The last two columns have also been excluded from the statistical
analysis as the numbers of awards involved are small. However
they are all included in the diagram (Figure 1) shown below.
A Chi-squared contingency table test was carried
out on the data and the differences in the levels of award made
by each Committee were found to be statistically highly significant.
The probability that the Committees awarded the same percentage
of each type of awards is less than 0.0001. (Chi-Sq
= 1135.048, DF = 18, P-Value < 0.0001). We have learned that
the Committees are not meant to recommend awards in the same proportion
as each other. Each Committee has a broad allocation of awards
at each level and they do vary significantly.

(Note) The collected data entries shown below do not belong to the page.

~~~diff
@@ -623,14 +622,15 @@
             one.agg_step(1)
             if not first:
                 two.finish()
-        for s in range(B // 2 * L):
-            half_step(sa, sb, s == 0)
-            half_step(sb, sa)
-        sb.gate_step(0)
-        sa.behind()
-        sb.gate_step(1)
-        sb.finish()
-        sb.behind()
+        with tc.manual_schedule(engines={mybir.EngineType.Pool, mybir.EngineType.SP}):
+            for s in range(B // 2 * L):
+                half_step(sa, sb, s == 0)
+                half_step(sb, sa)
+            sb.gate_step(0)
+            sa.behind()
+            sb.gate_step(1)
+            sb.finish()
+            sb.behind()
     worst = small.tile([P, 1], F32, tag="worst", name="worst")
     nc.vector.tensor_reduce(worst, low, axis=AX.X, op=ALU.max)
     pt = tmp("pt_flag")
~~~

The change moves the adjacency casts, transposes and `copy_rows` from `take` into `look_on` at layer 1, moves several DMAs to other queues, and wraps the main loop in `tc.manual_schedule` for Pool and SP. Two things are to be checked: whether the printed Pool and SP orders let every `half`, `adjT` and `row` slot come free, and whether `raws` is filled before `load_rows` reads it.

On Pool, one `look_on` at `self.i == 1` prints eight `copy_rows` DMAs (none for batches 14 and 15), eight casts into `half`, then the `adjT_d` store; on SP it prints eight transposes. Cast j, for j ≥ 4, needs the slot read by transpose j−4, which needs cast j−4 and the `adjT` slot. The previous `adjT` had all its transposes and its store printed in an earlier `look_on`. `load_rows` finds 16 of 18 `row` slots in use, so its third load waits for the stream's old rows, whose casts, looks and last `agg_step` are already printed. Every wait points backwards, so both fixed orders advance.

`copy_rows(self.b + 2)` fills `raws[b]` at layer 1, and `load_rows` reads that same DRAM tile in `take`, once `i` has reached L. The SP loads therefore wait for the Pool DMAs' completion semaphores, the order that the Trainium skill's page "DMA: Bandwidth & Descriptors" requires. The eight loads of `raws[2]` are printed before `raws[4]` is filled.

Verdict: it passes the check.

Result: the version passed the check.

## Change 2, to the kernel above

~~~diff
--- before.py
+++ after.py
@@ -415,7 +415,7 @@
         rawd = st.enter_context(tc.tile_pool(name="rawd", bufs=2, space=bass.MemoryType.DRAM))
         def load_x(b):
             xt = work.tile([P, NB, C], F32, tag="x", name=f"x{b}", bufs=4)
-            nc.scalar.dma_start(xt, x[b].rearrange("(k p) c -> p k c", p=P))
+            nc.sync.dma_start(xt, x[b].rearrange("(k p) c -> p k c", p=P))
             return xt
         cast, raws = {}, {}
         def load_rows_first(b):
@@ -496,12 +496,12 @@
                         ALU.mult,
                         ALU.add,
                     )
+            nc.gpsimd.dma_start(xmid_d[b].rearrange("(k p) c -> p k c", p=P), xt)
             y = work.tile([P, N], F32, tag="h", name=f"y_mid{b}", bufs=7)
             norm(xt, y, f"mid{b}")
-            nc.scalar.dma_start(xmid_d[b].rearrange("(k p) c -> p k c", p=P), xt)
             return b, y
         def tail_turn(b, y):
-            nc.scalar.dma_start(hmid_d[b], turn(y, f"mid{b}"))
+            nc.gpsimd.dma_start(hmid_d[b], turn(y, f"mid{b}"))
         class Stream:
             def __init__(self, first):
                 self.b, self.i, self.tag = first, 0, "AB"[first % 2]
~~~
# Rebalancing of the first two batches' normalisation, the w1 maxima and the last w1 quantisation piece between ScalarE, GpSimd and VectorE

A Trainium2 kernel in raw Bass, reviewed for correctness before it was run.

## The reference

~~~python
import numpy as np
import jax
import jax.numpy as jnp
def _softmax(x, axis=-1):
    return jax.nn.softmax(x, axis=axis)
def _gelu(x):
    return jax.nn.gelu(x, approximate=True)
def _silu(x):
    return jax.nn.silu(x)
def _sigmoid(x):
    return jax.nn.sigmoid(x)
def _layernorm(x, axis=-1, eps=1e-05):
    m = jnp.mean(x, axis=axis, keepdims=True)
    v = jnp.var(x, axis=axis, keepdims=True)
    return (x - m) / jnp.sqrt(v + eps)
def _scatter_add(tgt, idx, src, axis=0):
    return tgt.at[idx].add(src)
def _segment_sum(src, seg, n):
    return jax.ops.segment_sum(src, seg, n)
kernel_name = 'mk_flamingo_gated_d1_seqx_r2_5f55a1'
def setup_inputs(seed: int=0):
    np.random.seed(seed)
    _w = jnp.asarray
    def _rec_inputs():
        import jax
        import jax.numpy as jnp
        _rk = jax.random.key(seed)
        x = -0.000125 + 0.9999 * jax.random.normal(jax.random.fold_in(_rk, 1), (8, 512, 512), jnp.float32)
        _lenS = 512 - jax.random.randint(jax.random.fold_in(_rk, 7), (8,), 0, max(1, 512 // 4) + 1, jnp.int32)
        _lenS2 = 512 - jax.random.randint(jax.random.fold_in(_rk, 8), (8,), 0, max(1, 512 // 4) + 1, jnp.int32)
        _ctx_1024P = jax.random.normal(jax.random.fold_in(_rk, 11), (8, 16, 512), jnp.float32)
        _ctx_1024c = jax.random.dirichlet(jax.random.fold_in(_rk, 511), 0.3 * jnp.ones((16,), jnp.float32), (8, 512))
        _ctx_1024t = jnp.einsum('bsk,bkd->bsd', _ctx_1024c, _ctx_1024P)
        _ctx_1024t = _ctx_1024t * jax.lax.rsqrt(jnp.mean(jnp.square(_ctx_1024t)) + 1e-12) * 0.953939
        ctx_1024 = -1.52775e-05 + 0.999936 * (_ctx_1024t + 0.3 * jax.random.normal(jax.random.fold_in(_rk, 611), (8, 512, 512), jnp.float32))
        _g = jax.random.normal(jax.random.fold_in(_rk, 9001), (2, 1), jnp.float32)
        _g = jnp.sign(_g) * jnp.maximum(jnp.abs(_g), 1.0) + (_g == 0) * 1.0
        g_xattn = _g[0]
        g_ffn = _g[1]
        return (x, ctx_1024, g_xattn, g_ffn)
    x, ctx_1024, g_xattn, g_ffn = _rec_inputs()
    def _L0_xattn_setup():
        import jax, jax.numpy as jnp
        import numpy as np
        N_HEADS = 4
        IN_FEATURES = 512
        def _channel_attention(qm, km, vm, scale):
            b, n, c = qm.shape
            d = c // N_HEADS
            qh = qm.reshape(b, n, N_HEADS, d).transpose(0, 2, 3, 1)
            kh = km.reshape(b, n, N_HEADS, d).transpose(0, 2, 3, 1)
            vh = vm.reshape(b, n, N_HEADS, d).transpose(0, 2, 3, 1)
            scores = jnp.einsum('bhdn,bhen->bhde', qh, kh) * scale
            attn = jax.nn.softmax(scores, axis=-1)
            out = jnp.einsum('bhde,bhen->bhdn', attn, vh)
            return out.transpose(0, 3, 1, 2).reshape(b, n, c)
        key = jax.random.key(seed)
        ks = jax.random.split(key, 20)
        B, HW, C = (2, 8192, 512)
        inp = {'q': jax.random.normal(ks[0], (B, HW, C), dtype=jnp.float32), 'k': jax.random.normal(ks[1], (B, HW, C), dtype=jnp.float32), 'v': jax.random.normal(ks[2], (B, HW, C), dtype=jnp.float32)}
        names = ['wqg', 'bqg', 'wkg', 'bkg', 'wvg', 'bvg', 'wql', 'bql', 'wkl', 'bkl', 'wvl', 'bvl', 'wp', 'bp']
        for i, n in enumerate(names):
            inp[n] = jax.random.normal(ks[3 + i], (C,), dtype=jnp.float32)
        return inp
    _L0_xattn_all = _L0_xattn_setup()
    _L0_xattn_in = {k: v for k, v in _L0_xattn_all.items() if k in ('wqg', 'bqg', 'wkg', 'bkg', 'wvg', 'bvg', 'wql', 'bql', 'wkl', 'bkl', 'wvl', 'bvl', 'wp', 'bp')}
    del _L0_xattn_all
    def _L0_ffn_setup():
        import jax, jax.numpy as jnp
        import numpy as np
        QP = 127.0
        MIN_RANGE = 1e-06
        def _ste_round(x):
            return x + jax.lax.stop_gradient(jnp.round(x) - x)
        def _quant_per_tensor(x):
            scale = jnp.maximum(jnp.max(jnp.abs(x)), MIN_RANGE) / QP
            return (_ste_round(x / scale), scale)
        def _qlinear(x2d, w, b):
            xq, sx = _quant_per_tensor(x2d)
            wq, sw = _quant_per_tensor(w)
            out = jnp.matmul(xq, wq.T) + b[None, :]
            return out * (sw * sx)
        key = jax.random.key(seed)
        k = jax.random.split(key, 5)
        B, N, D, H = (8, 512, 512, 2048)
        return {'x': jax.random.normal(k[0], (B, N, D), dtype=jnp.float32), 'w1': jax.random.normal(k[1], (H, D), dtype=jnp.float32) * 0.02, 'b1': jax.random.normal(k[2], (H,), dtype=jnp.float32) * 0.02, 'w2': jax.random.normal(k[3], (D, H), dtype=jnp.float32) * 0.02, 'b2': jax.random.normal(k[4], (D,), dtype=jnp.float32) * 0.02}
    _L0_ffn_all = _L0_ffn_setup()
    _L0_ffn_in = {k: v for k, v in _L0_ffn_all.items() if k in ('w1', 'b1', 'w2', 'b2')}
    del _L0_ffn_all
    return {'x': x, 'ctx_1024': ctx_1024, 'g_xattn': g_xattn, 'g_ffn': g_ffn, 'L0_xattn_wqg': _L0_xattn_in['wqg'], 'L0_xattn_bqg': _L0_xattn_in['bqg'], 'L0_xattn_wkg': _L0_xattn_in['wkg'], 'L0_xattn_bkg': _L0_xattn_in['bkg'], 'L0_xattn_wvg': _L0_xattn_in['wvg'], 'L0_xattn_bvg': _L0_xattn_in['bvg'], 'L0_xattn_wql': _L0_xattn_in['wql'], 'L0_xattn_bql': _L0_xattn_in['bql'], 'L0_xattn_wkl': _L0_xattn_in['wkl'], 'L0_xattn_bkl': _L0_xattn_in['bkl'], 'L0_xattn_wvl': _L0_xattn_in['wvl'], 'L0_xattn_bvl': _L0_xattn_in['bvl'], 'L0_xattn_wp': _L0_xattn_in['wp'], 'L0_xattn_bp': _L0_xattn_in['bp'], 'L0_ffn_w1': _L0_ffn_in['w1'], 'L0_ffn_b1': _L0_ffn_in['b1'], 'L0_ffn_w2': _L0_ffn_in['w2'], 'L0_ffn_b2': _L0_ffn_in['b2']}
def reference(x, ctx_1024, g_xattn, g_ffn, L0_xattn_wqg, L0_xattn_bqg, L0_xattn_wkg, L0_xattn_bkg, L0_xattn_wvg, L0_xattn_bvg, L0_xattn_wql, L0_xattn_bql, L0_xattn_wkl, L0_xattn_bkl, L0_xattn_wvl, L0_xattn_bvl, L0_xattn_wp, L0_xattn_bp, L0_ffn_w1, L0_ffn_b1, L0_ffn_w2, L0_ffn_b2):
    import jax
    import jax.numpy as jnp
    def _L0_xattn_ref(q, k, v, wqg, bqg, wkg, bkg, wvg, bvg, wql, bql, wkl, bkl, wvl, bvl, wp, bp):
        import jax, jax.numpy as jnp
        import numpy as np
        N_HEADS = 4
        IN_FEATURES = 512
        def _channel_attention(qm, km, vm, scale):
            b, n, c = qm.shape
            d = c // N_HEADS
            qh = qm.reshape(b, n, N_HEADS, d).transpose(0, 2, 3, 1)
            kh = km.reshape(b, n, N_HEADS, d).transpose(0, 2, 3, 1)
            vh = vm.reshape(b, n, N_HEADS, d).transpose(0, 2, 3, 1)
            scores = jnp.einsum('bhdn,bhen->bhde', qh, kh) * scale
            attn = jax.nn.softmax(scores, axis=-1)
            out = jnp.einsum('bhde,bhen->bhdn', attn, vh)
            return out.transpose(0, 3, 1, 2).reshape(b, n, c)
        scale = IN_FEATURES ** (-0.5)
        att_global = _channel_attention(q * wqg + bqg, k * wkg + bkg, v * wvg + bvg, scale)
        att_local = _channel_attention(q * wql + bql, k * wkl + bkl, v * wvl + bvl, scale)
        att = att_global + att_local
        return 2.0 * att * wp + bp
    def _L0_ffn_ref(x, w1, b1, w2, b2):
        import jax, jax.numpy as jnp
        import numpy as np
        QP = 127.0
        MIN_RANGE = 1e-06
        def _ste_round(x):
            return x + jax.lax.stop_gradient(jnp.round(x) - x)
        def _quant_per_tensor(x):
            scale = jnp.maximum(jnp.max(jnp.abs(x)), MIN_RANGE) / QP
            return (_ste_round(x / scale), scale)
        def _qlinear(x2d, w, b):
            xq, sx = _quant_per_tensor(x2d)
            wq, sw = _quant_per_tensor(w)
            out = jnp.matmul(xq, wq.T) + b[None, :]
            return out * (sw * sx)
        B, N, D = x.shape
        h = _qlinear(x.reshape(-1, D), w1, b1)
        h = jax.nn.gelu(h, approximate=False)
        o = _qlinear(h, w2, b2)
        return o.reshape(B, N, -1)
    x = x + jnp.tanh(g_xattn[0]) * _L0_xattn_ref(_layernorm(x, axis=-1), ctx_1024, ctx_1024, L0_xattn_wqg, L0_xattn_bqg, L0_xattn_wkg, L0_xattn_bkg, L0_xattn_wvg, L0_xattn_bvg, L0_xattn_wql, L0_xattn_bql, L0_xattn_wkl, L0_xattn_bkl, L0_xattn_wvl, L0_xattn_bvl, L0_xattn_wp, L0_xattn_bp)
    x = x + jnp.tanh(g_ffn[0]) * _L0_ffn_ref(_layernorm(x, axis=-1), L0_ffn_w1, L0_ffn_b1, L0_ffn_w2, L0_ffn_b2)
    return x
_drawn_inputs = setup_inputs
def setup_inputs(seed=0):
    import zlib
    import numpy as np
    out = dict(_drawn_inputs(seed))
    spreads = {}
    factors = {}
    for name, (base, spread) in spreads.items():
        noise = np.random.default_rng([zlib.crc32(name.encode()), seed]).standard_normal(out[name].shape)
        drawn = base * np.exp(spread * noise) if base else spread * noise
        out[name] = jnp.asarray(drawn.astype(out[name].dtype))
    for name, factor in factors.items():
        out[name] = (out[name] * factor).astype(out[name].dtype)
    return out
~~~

The key in Figure 1 refers to MBEs, OBEs and CBEs
and K/D represents the amalgamated data for each Honour at or
above the Knighthood level.
State and Non-State Awards
The data for the level of award for state and non-state
honours is given in Table 2
The data are illustrated in Figure 2.
A chi-squared contingency table test was carried
out on the data and the differences in the levels of award made
to state servants and members of the public are statistically
highly significant. The probability that each category receives
the same percentage of each type of award is less than 0.0001.
(Chi-Sq = 262.78, DF = 3, P-Value < 0.0001).

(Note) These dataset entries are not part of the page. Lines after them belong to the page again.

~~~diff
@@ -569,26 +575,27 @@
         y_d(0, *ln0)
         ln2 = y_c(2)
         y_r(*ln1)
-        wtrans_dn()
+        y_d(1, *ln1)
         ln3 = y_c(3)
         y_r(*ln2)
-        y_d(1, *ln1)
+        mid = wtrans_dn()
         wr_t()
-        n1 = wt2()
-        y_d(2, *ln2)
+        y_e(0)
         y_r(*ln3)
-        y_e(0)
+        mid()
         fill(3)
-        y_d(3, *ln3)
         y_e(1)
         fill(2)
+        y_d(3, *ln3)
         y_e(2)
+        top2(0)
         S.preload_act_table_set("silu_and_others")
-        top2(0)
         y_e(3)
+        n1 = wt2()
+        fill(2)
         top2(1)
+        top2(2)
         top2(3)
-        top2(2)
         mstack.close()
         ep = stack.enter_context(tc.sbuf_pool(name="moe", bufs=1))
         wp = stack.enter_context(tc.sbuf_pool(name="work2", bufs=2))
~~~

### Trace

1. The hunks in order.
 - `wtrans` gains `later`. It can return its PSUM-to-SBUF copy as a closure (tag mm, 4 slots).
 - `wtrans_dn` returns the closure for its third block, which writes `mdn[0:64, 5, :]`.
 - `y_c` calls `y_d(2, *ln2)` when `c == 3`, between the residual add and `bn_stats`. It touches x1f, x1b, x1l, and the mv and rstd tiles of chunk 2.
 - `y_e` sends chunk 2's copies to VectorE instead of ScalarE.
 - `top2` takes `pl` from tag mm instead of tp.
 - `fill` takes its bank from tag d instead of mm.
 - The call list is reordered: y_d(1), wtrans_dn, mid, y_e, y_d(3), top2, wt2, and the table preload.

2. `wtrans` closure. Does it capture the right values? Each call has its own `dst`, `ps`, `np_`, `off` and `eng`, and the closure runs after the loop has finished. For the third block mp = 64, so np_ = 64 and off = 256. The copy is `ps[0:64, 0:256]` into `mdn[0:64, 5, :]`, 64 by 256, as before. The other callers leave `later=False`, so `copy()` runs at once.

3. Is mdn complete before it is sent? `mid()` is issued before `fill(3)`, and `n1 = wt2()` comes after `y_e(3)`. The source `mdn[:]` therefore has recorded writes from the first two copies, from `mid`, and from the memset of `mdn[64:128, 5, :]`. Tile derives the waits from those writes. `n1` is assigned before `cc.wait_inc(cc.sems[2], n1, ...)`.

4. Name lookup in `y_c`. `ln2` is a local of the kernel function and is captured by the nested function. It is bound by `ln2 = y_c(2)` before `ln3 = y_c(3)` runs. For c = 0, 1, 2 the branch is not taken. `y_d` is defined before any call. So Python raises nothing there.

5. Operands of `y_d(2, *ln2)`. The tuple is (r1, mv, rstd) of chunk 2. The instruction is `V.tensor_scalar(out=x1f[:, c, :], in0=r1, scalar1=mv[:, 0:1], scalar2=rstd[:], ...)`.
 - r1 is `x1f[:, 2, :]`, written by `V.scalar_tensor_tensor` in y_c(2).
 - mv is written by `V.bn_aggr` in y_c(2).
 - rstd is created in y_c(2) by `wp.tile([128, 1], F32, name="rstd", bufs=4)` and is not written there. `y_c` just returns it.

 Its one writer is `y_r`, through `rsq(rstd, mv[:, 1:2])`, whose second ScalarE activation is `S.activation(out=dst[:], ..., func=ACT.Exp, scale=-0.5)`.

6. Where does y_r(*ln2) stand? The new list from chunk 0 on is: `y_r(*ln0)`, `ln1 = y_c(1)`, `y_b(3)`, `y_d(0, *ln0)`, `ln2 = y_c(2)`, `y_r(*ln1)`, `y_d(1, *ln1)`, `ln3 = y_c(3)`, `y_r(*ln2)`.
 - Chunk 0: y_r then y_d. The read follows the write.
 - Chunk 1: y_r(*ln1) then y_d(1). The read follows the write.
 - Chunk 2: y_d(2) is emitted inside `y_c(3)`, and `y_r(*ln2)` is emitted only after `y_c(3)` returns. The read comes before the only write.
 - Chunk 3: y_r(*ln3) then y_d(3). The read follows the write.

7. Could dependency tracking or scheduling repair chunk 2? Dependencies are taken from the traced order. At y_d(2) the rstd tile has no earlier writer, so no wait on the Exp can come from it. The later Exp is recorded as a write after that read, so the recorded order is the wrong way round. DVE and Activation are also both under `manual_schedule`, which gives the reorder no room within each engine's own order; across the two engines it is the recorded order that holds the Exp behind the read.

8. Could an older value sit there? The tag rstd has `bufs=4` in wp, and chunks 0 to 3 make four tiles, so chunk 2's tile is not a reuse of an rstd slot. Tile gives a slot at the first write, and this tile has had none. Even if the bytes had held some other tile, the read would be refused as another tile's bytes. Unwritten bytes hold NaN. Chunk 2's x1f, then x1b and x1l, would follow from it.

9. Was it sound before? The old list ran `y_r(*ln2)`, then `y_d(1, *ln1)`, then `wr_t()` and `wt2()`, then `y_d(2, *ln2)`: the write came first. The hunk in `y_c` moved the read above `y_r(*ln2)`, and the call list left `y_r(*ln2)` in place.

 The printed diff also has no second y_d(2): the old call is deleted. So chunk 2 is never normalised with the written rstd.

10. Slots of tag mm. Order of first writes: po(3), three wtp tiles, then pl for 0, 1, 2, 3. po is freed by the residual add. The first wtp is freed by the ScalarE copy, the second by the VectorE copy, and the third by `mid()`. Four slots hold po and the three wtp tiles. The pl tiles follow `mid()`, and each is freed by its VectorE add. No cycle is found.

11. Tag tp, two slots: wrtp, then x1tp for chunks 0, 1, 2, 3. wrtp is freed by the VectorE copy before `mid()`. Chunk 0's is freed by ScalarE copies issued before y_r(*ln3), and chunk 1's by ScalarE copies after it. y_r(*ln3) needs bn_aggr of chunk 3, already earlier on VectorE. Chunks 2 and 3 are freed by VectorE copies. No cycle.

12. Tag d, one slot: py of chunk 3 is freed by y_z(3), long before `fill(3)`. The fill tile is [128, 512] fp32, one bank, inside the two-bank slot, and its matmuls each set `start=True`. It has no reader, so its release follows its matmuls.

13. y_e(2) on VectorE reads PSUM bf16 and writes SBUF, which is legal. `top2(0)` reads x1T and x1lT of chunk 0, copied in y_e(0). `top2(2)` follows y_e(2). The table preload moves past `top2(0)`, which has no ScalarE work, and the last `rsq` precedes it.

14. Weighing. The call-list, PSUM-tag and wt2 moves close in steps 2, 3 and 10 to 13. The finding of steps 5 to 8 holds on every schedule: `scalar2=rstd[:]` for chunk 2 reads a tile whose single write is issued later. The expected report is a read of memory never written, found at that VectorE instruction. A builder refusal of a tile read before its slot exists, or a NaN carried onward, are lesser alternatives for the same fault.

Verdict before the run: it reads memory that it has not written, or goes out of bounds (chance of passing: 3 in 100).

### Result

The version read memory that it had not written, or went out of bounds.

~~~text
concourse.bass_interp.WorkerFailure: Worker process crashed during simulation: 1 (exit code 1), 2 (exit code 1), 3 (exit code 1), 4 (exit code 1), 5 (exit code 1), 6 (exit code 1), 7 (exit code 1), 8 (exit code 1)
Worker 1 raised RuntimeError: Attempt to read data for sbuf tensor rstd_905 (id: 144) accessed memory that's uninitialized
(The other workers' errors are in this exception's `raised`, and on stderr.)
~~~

Data are also available on the numbers of state and
non-state awards made between 1955 and 2004 and these are illustrated
below in Figure 3.
There are peaks shown in Honours to the public at
the time of the Queen's Jubilee celebrations in 1977 and again
at the Millennium in 2000 when additional awards were made. In
1966, Harold Wilson's reforms to the Honours system resulted in
a sharp decline in the numbers allocated to state servants. This
decline can be seen more easily in Figure 4, which shows only
the State awards. There is also an obvious and continuing increase
in the number of awards made to the public in 1995. This was as
a result of the changes made to the system by the then Prime Minister
John Major. The British Empire Medal which had hitherto not been
included in the Honours list became an MBE and was included after
Black and Ethnic Minority Awards
The ethnicity of the recipient of each award is included
in the data from 1999 to 2004 and this is shown in Table 3. However,
this has been declared by the nominator rather than the recipient
and may be subject to error.Table
The differences in the two categories are less noticeable that
the differences between the different awarding Committees. However,
these differences are still statistically significant. (Chi-Sq
= 15.415, DF = 3, P-Value < 0.001). There are significant differences
between the categories of awards to Black and Ethnic Minority
people and others.
According to the 2001 census the percentage of black
and ethnic minority in the UK is 7.9%. But the percentage of black
and ethnic minority people receiving awards varies from 4.2% to
7.0% of the awards made.
Data on nominations made are also available but these
are less reliable. The Cabinet Office receives around 6000 nominations
each year and a random sample of around 300 has been extracted.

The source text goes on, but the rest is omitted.